Defesa 2025: Principais Tendências

O panorama da segurança global está a evoluir rapidamente e o sector da defesa tem de se adaptar para enfrentar os desafios e oportunidades emergentes. Até 2025, as principais tendências irão remodelar as estratégias, tecnologias e parcerias do sector. Este artigo explora os desenvolvimentos mais críticos que estão a impulsionar a mudança e o seu impacto na prontidão da missão.
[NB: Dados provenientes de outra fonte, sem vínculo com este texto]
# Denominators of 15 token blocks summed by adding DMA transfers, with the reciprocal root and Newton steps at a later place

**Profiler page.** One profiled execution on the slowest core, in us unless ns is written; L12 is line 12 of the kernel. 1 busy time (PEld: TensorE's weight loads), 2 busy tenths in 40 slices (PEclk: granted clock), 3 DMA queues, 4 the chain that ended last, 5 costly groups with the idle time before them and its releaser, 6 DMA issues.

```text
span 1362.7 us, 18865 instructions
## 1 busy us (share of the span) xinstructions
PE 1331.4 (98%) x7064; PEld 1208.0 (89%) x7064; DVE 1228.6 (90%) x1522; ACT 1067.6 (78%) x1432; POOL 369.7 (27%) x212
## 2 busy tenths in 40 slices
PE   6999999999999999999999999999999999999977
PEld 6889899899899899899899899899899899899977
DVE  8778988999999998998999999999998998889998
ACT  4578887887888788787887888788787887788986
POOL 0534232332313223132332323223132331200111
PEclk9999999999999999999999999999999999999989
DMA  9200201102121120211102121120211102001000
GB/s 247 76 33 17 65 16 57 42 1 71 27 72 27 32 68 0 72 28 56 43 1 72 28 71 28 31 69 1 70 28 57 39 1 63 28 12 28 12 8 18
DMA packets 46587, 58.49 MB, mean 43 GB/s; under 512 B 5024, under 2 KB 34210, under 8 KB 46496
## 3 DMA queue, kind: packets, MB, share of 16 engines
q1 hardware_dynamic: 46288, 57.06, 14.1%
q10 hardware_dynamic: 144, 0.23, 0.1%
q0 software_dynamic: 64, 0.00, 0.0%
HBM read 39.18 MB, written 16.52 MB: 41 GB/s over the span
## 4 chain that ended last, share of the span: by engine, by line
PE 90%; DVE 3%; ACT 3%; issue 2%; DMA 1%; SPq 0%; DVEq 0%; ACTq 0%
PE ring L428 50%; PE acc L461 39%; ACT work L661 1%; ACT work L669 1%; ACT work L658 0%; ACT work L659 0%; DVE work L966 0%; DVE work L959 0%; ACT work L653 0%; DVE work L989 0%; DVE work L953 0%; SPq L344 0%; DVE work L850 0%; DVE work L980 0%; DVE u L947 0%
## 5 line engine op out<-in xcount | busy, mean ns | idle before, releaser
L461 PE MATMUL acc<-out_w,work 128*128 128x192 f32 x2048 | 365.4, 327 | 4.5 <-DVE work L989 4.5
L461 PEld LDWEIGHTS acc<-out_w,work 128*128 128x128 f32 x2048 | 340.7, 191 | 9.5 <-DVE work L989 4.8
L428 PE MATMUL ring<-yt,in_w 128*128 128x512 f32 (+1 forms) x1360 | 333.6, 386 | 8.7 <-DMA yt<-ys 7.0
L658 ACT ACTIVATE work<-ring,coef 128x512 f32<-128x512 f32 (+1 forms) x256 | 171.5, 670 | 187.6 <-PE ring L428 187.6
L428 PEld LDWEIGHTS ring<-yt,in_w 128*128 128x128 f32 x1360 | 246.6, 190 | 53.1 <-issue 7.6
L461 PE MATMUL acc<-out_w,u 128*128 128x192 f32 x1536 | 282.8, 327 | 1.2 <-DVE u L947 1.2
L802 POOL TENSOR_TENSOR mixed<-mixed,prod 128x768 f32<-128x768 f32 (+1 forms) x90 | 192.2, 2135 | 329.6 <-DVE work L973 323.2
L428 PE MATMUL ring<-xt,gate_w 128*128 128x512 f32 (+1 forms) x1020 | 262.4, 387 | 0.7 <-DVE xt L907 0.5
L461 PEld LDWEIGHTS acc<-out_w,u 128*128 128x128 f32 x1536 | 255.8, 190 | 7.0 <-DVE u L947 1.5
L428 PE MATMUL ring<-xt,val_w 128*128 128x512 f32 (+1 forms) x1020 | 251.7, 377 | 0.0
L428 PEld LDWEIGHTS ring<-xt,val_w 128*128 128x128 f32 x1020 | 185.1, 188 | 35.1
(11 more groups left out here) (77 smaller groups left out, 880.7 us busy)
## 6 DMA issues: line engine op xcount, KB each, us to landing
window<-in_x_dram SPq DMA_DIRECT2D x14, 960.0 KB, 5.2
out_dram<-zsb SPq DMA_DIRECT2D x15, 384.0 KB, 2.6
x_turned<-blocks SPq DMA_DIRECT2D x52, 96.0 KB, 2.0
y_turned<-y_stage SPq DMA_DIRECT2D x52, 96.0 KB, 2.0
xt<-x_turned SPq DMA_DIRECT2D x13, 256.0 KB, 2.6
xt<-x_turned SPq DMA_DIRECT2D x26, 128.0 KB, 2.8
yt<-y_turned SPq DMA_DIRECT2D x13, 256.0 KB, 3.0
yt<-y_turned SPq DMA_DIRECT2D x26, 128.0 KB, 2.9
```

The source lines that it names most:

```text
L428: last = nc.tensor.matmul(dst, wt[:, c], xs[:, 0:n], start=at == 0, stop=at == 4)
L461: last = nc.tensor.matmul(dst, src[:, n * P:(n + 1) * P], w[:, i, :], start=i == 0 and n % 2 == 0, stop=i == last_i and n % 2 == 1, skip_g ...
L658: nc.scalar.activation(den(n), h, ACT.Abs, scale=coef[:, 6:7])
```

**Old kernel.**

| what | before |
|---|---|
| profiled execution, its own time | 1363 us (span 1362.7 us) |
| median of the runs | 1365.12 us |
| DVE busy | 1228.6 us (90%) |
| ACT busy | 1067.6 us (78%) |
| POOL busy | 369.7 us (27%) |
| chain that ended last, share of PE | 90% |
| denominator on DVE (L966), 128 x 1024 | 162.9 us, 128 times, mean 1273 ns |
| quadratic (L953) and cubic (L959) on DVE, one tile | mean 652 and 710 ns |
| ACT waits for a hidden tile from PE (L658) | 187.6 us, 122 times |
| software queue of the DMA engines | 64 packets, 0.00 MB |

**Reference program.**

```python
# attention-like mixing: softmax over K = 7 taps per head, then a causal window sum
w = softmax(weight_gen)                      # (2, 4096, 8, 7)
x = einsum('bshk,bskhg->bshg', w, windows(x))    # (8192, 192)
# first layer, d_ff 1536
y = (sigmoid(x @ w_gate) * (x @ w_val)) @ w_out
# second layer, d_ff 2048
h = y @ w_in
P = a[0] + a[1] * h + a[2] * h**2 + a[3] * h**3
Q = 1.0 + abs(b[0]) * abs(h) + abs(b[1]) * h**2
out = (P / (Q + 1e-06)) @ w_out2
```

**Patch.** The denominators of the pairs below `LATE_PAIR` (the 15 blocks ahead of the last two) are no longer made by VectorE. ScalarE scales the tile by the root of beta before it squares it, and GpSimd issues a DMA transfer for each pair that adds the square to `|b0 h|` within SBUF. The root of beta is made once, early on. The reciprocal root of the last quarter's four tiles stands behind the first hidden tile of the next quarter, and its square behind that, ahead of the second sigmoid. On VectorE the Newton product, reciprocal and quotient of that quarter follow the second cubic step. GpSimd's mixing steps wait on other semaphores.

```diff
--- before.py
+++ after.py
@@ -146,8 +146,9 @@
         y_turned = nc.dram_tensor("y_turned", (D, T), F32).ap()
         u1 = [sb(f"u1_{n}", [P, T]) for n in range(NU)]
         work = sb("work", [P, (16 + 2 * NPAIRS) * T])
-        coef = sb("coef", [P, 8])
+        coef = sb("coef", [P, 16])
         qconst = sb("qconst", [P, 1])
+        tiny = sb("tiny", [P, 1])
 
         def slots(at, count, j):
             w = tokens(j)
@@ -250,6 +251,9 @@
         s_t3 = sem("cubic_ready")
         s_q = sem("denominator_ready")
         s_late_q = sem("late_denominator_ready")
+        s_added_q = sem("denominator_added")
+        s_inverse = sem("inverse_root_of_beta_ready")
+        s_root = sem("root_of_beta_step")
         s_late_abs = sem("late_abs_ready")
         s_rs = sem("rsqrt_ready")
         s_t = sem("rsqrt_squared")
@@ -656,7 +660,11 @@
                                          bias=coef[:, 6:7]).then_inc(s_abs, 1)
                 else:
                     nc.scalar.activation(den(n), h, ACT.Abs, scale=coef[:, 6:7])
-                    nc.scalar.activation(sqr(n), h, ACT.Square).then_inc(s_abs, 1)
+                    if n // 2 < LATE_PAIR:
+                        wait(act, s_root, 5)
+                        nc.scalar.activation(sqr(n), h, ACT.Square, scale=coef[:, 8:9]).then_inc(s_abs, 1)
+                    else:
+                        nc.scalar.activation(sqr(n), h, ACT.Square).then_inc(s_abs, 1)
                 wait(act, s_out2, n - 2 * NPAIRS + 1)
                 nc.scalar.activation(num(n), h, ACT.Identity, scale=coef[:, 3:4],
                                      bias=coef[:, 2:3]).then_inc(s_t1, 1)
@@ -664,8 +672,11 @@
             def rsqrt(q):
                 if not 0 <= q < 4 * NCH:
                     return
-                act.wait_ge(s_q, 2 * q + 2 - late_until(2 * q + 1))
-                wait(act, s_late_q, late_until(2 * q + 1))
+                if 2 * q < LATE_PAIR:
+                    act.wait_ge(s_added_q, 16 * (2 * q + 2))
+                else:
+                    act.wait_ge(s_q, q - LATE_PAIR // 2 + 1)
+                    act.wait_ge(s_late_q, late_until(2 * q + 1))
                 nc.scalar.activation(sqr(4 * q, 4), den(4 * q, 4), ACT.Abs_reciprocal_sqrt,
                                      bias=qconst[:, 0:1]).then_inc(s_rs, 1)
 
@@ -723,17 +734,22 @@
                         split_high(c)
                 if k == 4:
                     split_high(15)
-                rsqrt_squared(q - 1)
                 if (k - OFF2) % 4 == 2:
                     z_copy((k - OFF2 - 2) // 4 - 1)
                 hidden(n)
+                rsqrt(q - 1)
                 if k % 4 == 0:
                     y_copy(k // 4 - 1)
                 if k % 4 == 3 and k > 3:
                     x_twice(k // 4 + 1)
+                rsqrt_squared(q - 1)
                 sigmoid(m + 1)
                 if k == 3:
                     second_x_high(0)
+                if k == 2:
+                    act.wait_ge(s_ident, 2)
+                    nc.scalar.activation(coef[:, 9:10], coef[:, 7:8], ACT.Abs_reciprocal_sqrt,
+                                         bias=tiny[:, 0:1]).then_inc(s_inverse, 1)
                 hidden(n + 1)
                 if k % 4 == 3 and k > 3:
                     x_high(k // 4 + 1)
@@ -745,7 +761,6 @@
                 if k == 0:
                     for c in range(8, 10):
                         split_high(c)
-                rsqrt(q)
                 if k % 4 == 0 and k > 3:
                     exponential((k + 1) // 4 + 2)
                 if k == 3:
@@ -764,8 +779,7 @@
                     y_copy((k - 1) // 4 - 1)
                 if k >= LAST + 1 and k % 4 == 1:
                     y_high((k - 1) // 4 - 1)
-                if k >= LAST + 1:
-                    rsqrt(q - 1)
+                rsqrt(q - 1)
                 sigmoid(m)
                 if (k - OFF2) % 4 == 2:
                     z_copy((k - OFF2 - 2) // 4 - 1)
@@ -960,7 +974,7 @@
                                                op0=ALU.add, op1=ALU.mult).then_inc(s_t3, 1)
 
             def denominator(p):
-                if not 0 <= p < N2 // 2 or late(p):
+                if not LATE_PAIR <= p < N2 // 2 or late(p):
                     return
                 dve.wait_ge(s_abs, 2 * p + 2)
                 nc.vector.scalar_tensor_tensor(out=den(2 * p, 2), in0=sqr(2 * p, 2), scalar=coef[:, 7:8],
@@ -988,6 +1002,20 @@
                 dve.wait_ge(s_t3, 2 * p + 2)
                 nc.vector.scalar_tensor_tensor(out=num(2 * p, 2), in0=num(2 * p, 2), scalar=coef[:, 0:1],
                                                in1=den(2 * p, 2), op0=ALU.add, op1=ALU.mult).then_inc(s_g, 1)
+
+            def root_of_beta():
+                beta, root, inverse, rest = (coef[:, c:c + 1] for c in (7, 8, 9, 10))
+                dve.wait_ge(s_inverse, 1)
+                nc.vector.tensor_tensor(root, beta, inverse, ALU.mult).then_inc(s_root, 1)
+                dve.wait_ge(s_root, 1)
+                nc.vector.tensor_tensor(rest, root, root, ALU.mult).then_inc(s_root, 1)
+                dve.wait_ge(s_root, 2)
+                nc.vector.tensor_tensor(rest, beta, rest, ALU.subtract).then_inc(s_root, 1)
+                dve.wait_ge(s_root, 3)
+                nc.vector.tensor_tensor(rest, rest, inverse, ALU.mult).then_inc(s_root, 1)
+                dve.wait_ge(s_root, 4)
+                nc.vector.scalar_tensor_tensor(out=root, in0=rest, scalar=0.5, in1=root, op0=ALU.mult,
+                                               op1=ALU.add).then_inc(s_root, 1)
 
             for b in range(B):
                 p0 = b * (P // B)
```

1. A ascensão da inteligência artificial e da automatização

A Inteligência Artificial (IA) está a transformar as operações militares ao permitir capacidades de Inteligência, Vigilância e Reconhecimento (ISR) melhoradas e sistemas de Comando, Controlo, Comunicações, Computadores, Inteligência, Vigilância e Reconhecimento (C4ISR) mais eficientes. Em 2025, espera-se:

  • Sistemas ISTAR com base em IA: Integração de sensores e análises avançados para melhorar a aquisição de alvos e o conhecimento da situação.
  • Sistemas aéreos autónomos não tripulados (UAS) e veículos terrestres: Realização de missões de alto risco sem pôr em perigo o pessoal.
  • Ferramentas de apoio à decisão com base em IA: Utilização de algoritmos de previsão para o planeamento tático e estratégico em operações multi-domínio.

Programas do mundo real, como o Projeto Convergência do Exército dos EUA, demonstram a capacidade da IA para acelerar os ciclos de decisão e melhorar a consciência situacional. Estas tecnologias garantem que as forças podem atuar mais rapidamente e de forma mais eficaz em teatros complexos.

2. A cibersegurança está no centro das atenções

À medida que os sistemas interligados estão na base de mais operações militares, as ciberameaças são um vetor primário da guerra moderna. As organizações de defesa estão a implementar quadros sólidos para fazer face a estes riscos. Os principais desenvolvimentos até 2025 incluem:

  • Conformidade com quadros como a Certificação do Modelo de Maturidade da Cibersegurança (CMMC): Reduzir as vulnerabilidades em toda a cadeia de abastecimento da defesa.
  • Integração da cifragem quântica: Reforçar a segurança das comunicações sensíveis para combater as ameaças quânticas emergentes.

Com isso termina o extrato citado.